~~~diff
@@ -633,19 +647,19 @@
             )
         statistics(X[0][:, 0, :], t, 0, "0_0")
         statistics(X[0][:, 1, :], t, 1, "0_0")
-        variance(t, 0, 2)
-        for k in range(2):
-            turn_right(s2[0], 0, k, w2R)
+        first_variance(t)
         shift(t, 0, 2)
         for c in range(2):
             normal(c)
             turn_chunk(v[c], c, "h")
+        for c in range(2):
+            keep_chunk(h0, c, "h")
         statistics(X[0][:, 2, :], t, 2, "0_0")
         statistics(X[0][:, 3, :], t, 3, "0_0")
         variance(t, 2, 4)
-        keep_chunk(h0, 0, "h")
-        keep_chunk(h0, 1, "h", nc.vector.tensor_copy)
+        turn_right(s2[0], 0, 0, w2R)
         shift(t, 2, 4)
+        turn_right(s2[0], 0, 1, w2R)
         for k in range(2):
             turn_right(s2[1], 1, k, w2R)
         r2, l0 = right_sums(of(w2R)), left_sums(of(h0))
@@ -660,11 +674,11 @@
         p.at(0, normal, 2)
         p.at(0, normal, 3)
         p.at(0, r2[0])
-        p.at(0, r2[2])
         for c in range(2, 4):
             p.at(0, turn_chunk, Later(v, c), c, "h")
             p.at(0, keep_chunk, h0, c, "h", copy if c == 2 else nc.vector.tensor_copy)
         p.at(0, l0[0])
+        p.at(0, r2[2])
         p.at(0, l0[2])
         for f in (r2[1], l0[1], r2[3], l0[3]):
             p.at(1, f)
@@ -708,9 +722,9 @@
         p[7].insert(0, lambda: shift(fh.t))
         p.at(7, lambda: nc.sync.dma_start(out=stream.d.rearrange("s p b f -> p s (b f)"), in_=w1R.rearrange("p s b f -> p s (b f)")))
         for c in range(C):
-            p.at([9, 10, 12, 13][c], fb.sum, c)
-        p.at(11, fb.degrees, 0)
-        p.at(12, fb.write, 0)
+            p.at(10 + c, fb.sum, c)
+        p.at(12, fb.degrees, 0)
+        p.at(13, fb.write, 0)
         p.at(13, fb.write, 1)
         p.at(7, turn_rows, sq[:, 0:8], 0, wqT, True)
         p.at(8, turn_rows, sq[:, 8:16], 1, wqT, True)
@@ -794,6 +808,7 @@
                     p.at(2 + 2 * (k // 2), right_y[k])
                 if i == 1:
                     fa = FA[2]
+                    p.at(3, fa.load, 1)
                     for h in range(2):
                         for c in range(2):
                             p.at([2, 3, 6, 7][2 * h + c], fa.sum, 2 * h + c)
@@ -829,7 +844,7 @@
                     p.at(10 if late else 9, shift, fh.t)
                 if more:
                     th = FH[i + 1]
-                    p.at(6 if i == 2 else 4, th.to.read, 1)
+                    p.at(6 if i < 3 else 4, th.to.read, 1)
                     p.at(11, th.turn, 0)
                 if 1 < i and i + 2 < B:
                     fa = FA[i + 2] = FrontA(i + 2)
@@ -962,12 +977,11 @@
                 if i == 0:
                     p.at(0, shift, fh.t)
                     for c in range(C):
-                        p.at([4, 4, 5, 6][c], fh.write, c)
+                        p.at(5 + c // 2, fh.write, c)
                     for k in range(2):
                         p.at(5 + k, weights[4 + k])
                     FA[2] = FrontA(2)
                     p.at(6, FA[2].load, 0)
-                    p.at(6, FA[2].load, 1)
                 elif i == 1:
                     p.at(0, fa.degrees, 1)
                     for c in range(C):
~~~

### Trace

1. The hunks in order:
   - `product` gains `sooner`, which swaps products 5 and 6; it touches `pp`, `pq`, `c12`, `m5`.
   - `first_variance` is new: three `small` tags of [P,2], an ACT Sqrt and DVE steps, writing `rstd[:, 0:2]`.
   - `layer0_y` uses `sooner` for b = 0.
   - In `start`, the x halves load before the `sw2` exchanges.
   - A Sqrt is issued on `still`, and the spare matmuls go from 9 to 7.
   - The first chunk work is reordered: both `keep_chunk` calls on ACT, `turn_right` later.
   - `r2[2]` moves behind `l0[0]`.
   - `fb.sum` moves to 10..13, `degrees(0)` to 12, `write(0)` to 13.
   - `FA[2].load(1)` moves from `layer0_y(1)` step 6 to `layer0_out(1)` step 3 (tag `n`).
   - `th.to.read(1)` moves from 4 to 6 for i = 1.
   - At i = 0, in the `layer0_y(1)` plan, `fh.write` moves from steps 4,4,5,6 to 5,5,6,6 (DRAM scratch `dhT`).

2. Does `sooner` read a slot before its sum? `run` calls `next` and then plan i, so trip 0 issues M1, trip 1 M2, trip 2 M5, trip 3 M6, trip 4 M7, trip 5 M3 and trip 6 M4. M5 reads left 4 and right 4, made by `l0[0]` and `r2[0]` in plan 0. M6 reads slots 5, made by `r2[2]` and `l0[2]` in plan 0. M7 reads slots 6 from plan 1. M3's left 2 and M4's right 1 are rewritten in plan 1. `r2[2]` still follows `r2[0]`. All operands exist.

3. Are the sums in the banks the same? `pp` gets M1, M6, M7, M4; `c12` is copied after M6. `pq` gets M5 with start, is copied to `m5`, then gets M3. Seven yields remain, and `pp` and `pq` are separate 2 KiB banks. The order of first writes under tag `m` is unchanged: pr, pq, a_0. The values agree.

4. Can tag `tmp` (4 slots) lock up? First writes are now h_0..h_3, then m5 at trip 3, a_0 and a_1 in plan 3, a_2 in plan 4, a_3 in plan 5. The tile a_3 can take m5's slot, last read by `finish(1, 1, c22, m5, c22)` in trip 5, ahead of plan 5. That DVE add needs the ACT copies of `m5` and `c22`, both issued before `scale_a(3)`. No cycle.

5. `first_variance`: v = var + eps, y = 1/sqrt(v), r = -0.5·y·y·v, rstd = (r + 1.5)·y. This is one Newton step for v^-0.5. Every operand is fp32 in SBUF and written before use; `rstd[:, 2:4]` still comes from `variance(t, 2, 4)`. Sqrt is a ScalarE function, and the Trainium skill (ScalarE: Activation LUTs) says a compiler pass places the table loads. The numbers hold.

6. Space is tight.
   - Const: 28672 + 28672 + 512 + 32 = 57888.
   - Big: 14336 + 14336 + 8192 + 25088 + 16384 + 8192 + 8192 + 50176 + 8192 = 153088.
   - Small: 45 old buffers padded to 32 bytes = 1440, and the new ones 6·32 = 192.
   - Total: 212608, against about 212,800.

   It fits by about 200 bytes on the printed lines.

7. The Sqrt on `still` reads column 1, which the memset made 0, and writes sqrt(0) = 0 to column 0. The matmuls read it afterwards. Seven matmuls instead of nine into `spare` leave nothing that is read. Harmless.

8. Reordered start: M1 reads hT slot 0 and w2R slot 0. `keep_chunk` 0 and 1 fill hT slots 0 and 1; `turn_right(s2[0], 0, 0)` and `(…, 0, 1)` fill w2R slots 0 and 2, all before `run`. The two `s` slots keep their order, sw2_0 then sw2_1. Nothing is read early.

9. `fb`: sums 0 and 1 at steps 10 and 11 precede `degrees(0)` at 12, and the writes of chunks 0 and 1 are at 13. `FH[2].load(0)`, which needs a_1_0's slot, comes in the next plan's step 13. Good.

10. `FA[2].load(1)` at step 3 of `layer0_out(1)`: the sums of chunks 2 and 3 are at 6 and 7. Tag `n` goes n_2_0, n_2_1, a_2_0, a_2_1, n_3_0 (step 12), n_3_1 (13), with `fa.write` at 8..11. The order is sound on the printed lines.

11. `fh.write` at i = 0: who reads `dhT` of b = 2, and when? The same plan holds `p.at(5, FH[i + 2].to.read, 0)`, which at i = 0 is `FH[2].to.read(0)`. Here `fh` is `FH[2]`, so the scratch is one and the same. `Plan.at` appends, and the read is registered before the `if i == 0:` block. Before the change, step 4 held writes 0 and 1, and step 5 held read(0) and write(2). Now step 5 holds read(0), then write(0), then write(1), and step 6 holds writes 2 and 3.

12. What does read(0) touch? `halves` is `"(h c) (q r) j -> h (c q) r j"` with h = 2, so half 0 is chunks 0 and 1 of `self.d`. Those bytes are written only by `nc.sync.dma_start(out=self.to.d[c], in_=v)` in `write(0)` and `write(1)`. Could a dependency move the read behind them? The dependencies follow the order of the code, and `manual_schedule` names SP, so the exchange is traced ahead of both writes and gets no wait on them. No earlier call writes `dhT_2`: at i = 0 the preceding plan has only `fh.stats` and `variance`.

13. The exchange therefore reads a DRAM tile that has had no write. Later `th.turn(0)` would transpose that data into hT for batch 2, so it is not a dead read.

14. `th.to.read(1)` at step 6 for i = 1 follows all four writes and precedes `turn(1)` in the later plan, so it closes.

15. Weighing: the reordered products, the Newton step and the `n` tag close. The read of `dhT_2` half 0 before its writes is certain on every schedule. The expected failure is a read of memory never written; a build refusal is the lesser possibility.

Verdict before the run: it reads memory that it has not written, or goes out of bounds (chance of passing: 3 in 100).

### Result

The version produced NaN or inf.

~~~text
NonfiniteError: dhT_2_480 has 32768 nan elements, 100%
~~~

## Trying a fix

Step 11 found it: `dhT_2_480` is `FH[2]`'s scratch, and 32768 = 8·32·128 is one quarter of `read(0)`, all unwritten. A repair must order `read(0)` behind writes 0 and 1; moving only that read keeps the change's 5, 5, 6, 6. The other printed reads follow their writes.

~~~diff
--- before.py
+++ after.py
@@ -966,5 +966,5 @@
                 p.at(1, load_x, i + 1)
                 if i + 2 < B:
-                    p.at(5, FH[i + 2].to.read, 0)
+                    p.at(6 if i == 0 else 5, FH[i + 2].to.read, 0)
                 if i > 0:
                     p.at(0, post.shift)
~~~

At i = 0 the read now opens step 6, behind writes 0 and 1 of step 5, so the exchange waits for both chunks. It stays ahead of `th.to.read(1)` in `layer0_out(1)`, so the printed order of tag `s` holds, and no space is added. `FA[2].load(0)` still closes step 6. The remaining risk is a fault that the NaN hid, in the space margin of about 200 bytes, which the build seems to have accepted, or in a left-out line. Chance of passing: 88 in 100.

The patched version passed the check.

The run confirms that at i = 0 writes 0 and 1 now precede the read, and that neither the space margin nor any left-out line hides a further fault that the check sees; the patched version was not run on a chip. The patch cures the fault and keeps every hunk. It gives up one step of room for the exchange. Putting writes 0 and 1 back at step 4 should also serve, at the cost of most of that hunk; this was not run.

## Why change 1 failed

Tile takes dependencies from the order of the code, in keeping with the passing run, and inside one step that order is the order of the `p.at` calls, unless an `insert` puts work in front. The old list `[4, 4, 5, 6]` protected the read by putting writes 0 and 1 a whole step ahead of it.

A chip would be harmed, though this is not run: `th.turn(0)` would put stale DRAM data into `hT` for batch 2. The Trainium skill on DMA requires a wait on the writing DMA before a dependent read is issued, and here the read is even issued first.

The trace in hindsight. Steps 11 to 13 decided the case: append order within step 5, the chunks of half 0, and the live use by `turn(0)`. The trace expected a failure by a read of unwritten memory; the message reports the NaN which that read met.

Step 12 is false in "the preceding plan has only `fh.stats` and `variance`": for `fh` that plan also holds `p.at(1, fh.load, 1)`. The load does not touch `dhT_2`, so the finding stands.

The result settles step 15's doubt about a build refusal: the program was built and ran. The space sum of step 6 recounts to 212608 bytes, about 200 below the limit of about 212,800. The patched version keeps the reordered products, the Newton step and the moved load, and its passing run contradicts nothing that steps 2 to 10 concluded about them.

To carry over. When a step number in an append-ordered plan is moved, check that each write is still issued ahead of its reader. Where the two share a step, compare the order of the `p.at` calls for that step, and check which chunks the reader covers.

■ ■ ■

*DIRECTIONS FOR THIS TASK:*
Everything from the line with "- At i = 0, in" through the line with "It fits by about" should be written out exactly as it appears above, end lines included, and nothing outside that range.

*OUTPUT OF THE TASK:*
   - At i = 0, in the `layer0_y(1)` plan, `fh.write` moves from steps 4,4,5,6 to 5,5,6,6 (DRAM scratch `dhT`).

2. Does `sooner` read a slot before its sum? `run` calls `next` and then plan i, so trip 0 issues M1, trip 1 M2, trip 2 M5, trip 3 M6, trip 4 M7, trip 5 M3 and trip 6 M4. M5 reads left 4 and right 4, made by `l0[0]` and `r2[0]` in plan 0. M6 reads slots 5, made by `r2[2]` and `l0[2]` in plan 0. M7 reads slots 6 from plan 1. M3's left 2 and M4's right 1 are rewritten in plan 1. `r2[2]` still follows `r2[0]`. All operands exist.

3. Are the sums in the banks the same? `pp` gets M1, M6, M7, M4; `c12` is copied after M6. `pq` gets M5 with start, is copied to `m5`, then gets M3. Seven yields remain, and `pp` and `pq` are separate 2 KiB banks. The order of first writes under tag `m` is unchanged: pr, pq, a_0. The values agree.

4. Can tag `tmp` (4 slots) lock up? First writes are now h_0..h_3, then m5 at trip 3, a_0 and a_1 in plan 3, a_2 in plan 4, a_3 in plan 5. The tile a_3 can take m5's slot, last read by `finish(1, 1, c22, m5, c22)` in trip 5, ahead of plan 5. That DVE add needs the ACT copies of `m5` and `c22`, both issued before `scale_a(3)`. No cycle.

5. `first_variance`: v = var + eps, y = 1/sqrt(v), r = -0.5·y·y·v, rstd = (r + 1.5)·y. This is one Newton step for v^-0.5. Every operand is fp32 in SBUF and written before use; `rstd[:, 2:4]` still comes from `variance(t, 2, 4)`. Sqrt is a ScalarE function, and the Trainium skill (ScalarE: Activation LUTs) says a compiler pass places the table loads. The numbers hold.

6. Space is tight.
   - Const: 28672 + 28672 + 512 + 32 = 57888.
   - Big: 14336 + 14336 + 8192 + 25088 + 16384 + 8192 + 8192 + 50176 + 8192 = 153088.
   - Small: 45 old buffers padded to 32 bytes = 1440, and the new ones 6·32 = 192.
   - Total: 212608, against about 212,800.

   It fits by about 200 bytes on the printed lines.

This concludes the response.